Why formulation matters for emodepside treatment in dogs
Emodepside formulation may matter more than many clinicians assumed when using the drug off-label for difficult canine hookworm cases. A recent AJVR study found that giving the FDA-approved feline topical emodepside/praziquantel product orally to dogs at 1 mg/kg produced markedly higher emodepside absorption than the European canine modified-release tablet at the same dose, meaning the two formulations were not bioequivalent. In AVMA’s Veterinary Vertex discussion of the paper, the authors said the oral feline product produced about a 3-fold higher peak concentration and roughly 2.4- to 2.8-fold greater total systemic exposure than the canine tablet. The same study also found that topical administration of the feline product produced plasma concentrations 36- to 122-fold lower than oral dosing, suggesting topical use is unlikely to achieve the exposures clinicians may be seeking for multidrug-resistant hookworms. (pubmed.ncbi.nlm.nih.gov)
Why it matters: For veterinary professionals, this is a practical reminder that formulation is part of the drug, not just the delivery route. In the US, emodepside is not approved for dogs, but it has drawn attention because prior work and clinical guidance have pointed to emodepside as a potential last-line option for suspected multidrug-resistant Ancylostoma caninum infections when standard combinations fail.
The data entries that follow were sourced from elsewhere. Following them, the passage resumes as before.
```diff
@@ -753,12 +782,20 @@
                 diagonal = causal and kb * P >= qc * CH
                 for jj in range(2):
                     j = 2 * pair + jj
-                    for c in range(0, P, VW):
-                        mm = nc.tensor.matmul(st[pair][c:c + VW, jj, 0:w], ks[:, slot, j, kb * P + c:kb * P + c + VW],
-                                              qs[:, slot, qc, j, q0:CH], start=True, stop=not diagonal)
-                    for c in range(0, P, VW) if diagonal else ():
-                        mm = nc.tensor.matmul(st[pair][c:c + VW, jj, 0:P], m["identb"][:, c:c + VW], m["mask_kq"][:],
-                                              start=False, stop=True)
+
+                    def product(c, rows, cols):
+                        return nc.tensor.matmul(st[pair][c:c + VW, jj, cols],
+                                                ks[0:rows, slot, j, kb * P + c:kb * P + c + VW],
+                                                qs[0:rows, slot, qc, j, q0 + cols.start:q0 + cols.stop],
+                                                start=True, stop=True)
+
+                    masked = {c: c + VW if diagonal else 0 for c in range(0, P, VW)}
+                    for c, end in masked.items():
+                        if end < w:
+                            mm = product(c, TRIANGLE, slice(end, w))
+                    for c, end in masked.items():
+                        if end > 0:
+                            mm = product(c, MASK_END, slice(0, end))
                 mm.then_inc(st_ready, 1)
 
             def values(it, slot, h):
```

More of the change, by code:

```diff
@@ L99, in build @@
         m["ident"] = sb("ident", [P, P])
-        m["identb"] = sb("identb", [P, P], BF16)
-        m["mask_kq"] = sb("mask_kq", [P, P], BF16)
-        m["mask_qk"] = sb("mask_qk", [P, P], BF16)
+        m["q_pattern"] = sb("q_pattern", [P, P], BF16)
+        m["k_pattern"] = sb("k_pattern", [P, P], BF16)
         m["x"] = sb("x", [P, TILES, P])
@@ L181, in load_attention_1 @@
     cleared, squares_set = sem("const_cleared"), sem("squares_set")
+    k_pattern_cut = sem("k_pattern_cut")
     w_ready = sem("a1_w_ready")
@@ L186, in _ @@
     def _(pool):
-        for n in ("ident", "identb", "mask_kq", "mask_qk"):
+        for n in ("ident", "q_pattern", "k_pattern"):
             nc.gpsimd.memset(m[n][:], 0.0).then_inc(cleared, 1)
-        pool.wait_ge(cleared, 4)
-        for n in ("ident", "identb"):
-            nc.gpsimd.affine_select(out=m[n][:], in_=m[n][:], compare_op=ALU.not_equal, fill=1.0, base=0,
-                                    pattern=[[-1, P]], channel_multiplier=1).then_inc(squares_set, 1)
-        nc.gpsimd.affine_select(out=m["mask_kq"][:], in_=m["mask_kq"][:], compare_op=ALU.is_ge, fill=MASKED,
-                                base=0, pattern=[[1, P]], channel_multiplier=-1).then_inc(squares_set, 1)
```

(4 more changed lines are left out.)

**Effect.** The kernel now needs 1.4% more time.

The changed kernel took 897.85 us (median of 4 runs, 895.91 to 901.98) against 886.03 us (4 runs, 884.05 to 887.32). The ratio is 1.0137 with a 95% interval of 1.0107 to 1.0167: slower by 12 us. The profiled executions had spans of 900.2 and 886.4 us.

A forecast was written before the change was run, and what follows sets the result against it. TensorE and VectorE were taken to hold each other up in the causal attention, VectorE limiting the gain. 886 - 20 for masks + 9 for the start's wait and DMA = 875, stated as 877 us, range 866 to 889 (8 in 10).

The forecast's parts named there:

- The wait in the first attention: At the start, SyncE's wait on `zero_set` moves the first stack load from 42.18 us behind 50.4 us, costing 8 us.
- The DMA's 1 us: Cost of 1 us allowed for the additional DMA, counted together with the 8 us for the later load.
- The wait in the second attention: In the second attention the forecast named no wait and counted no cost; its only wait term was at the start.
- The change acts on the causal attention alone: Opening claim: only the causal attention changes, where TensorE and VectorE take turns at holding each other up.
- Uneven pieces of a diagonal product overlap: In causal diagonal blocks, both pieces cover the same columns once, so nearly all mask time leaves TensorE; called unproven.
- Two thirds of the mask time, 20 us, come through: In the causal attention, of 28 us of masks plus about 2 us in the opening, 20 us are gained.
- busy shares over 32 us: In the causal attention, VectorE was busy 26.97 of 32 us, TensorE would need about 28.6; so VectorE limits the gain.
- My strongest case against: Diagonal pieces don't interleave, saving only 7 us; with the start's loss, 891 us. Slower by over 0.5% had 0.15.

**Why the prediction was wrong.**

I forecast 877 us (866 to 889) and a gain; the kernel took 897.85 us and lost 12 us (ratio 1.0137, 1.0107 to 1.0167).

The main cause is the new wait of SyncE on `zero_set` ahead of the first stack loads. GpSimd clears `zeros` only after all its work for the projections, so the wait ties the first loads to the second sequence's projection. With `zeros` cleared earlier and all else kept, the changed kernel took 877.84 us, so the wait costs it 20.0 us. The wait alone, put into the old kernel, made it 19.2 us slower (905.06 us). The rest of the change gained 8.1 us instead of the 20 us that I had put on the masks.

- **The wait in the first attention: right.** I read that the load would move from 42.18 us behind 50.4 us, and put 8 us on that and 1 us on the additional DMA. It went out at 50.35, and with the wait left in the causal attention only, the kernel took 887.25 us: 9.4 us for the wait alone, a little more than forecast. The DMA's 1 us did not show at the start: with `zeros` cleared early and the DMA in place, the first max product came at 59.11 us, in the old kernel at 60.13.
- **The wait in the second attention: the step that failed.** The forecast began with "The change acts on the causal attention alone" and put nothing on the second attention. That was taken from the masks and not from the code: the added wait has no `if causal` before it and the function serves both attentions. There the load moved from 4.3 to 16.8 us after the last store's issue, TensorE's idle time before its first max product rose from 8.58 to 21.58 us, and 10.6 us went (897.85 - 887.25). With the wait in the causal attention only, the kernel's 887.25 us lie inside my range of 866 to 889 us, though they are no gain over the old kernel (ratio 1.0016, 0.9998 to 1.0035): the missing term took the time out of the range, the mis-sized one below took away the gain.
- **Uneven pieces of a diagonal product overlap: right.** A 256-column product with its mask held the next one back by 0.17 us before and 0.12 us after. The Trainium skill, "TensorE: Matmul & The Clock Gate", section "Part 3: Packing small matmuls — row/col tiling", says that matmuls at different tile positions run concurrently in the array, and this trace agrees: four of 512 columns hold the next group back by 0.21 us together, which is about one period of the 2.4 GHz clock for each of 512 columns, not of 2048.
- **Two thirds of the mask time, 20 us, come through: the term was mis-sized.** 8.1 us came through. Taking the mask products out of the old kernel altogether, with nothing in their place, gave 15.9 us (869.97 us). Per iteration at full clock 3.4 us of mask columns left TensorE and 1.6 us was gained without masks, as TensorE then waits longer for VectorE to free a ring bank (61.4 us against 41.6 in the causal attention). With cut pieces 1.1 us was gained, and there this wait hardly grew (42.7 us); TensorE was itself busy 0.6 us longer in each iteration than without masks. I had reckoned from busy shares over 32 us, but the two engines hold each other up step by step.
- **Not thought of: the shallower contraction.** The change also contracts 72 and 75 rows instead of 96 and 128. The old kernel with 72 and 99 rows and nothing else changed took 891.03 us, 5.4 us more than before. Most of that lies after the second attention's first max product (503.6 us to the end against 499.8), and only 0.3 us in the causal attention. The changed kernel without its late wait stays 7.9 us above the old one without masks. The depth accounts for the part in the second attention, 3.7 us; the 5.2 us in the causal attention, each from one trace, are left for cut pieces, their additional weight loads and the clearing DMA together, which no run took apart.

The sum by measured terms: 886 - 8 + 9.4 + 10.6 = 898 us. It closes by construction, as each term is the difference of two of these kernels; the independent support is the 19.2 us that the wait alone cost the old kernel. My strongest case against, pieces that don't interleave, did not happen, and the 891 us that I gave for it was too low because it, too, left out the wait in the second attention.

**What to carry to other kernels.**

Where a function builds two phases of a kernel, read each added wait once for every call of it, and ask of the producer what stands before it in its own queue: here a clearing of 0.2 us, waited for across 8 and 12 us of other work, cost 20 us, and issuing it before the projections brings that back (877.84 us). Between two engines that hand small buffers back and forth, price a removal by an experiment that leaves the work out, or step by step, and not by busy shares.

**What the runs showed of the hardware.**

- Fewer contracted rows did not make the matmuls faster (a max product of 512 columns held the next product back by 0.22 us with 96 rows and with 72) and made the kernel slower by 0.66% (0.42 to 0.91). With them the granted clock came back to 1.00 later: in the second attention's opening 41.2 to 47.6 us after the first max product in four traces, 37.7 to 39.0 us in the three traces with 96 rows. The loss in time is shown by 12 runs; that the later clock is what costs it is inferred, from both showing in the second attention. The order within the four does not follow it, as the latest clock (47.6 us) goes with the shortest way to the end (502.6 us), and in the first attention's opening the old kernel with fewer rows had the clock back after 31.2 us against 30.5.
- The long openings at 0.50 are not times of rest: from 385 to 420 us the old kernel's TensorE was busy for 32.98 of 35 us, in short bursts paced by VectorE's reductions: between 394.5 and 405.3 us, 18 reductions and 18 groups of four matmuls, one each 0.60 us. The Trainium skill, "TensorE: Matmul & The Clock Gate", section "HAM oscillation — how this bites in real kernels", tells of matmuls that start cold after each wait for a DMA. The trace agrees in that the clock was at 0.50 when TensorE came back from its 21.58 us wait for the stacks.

Earlier reports described strong efficacy for emodepside/praziquantel against resistant hookworm isolates, and a Clinician’s Brief expert article noted successful fecal egg count reduction in client-owned dogs treated extra-label. But the new pharmacokinetic data raise the stakes around dose precision and safety, especially because matching the same mg/kg dose across products did not produce comparable exposure. That matters even more because emodepside belongs to the octadepsipeptide class, with a mechanism distinct from the major anthelmintic classes already facing resistance, and published reviews and case reports have flagged neurologic risk in dogs with MDR1 susceptibility. (pubmed.ncbi.nlm.nih.gov)
What to watch: Expect closer discussion around extra-label protocols, breed-related risk screening, and whether any canine-specific emodepside formulation or guidance emerges in the US. (pubmed.ncbi.nlm.nih.gov)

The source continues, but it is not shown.